__Exercise objective__
Please reproduce every record, keeping each one exactly as written.

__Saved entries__

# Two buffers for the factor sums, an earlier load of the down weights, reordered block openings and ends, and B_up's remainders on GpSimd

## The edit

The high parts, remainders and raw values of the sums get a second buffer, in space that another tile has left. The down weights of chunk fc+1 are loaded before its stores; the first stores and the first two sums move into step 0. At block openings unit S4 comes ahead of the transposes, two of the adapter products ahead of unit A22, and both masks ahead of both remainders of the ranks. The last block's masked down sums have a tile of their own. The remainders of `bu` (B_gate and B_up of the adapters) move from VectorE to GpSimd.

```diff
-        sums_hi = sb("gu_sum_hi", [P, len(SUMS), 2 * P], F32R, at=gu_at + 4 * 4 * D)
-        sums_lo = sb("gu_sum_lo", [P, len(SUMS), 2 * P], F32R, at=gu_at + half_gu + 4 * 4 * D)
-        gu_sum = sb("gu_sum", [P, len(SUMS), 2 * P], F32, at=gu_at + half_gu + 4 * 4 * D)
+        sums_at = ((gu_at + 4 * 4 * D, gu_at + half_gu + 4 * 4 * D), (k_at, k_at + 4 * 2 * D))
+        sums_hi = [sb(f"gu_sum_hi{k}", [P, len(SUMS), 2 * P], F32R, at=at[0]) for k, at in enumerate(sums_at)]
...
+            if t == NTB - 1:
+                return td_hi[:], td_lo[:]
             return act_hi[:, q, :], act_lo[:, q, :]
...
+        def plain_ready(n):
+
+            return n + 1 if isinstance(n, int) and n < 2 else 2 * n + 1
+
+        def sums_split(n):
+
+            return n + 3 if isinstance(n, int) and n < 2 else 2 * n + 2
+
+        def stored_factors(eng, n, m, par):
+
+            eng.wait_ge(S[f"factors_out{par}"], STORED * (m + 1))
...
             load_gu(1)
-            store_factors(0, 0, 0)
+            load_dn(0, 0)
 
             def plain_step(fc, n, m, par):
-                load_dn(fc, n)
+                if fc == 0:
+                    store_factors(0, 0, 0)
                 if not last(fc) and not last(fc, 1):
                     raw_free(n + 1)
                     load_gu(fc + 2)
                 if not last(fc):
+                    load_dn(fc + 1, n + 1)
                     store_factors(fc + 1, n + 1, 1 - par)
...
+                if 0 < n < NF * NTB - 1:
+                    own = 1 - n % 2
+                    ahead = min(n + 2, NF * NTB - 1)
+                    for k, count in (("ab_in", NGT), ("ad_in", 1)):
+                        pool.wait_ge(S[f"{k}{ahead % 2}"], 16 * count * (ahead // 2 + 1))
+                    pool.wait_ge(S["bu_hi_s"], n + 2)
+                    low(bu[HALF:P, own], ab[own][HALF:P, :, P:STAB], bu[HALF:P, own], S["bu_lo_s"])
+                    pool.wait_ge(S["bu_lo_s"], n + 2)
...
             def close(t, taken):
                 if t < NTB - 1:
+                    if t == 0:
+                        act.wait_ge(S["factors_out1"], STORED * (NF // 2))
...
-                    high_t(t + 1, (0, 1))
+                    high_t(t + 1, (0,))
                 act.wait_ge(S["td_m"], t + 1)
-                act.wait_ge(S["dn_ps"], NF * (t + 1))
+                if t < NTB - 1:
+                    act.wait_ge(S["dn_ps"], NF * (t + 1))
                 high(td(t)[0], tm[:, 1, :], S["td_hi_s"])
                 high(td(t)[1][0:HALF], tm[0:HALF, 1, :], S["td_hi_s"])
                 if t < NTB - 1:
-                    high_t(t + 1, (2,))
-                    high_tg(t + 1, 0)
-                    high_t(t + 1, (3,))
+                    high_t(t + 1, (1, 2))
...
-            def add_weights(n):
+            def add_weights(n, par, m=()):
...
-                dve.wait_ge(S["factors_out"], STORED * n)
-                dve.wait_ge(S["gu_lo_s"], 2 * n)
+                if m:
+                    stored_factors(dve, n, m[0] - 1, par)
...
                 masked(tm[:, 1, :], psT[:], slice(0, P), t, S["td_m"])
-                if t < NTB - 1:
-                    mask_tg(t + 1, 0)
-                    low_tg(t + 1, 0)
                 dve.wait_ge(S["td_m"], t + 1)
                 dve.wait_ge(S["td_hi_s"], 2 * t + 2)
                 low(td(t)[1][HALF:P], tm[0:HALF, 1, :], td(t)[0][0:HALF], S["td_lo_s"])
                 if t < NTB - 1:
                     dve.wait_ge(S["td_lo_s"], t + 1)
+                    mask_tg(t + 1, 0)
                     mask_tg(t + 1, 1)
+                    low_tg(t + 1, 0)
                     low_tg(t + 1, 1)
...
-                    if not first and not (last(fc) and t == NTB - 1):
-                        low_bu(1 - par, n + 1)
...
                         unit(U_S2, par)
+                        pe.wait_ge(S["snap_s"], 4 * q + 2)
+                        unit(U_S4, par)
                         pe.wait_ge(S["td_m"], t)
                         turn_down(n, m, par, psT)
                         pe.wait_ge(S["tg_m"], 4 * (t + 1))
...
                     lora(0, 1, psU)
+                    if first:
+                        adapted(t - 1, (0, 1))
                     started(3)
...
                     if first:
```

__Response to the exercise__
# Two buffers for the factor sums, an earlier load of the down weights, reordered block openings and ends, and B_up's remainders on GpSimd

## The edit

The high parts, remainders and raw values of the sums get a second buffer, in space that another tile has left. The down weights of chunk fc+1 are loaded before its stores; the first stores and the first two sums move into step 0. At block openings unit S4 comes ahead of the transposes, two of the adapter products ahead of unit A22, and both masks ahead of both remainders of the ranks. The last block's masked down sums have a tile of their own. The remainders of `bu` (B_gate and B_up of the adapters) move from VectorE to GpSimd.

```diff
-        sums_hi = sb("gu_sum_hi", [P, len(SUMS), 2 * P], F32R, at=gu_at + 4 * 4 * D)
-        sums_lo = sb("gu_sum_lo", [P, len(SUMS), 2 * P], F32R, at=gu_at + half_gu + 4 * 4 * D)
-        gu_sum = sb("gu_sum", [P, len(SUMS), 2 * P], F32, at=gu_at + half_gu + 4 * 4 * D)
+        sums_at = ((gu_at + 4 * 4 * D, gu_at + half_gu + 4 * 4 * D), (k_at, k_at + 4 * 2 * D))
+        sums_hi = [sb(f"gu_sum_hi{k}", [P, len(SUMS), 2 * P], F32R, at=at[0]) for k, at in enumerate(sums_at)]
...
+            if t == NTB - 1:
+                return td_hi[:], td_lo[:]
             return act_hi[:, q, :], act_lo[:, q, :]
...
+        def plain_ready(n):
+
+            return n + 1 if isinstance(n, int) and n < 2 else 2 * n + 1
+
+        def sums_split(n):
+
+            return n + 3 if isinstance(n, int) and n < 2 else 2 * n + 2
+
+        def stored_factors(eng, n, m, par):
+
+            eng.wait_ge(S[f"factors_out{par}"], STORED * (m + 1))
...
             load_gu(1)
-            store_factors(0, 0, 0)
+            load_dn(0, 0)
 
             def plain_step(fc, n, m, par):
-                load_dn(fc, n)
+                if fc == 0:
+                    store_factors(0, 0, 0)
                 if not last(fc) and not last(fc, 1):
                     raw_free(n + 1)
                     load_gu(fc + 2)
                 if not last(fc):
+                    load_dn(fc + 1, n + 1)
                     store_factors(fc + 1, n + 1, 1 - par)
...
+                if 0 < n < NF * NTB - 1:
+                    own = 1 - n % 2
+                    ahead = min(n + 2, NF * NTB - 1)
+                    for k, count in (("ab_in", NGT), ("ad_in", 1)):
+                        pool.wait_ge(S[f"{k}{ahead % 2}"], 16 * count * (ahead // 2 + 1))
+                    pool.wait_ge(S["bu_hi_s"], n + 2)
+                    low(bu[HALF:P, own], ab[own][HALF:P, :, P:STAB], bu[HALF:P, own], S["bu_lo_s"])
+                    pool.wait_ge(S["bu_lo_s"], n + 2)
...
             def close(t, taken):
                 if t < NTB - 1:
+                    if t == 0:
+                        act.wait_ge(S["factors_out1"], STORED * (NF // 2))
...
-                    high_t(t + 1, (0, 1))
+                    high_t(t + 1, (0,))
                 act.wait_ge(S["td_m"], t + 1)
-                act.wait_ge(S["dn_ps"], NF * (t + 1))
+                if t < NTB - 1:
+                    act.wait_ge(S["dn_ps"], NF * (t + 1))
                 high(td(t)[0], tm[:, 1, :], S["td_hi_s"])
                 high(td(t)[1][0:HALF], tm[0:HALF, 1, :], S["td_hi_s"])
                 if t < NTB - 1:
-                    high_t(t + 1, (2,))
-                    high_tg(t + 1, 0)
-                    high_t(t + 1, (3,))
+                    high_t(t + 1, (1, 2))
...
-            def add_weights(n):
+            def add_weights(n, par, m=()):
...
-                dve.wait_ge(S["factors_out"], STORED * n)
-                dve.wait_ge(S["gu_lo_s"], 2 * n)
+                if m:
+                    stored_factors(dve, n, m[0] - 1, par)
...
                 masked(tm[:, 1, :], psT[:], slice(0, P), t, S["td_m"])
-                if t < NTB - 1:
-                    mask_tg(t + 1, 0)
-                    low_tg(t + 1, 0)
                 dve.wait_ge(S["td_m"], t + 1)
                 dve.wait_ge(S["td_hi_s"], 2 * t + 2)
                 low(td(t)[1][HALF:P], tm[0:HALF, 1, :], td(t)[0][0:HALF], S["td_lo_s"])
                 if t < NTB - 1:
                     dve.wait_ge(S["td_lo_s"], t + 1)
+                    mask_tg(t + 1, 0)
                     mask_tg(t + 1, 1)
+                    low_tg(t + 1, 0)
                     low_tg(t + 1, 1)
...
-                    if not first and not (last(fc) and t == NTB - 1):
-                        low_bu(1 - par, n + 1)
...
                         unit(U_S2, par)
+                        pe.wait_ge(S["snap_s"], 4 * q + 2)
+                        unit(U_S4, par)
                         pe.wait_ge(S["td_m"], t)
                         turn_down(n, m, par, psT)
                         pe.wait_ge(S["tg_m"], 4 * (t + 1))
...
                     lora(0, 1, psU)
+                    if first:
+                        adapted(t - 1, (0, 1))
                     started(3)
...
                     if first:
```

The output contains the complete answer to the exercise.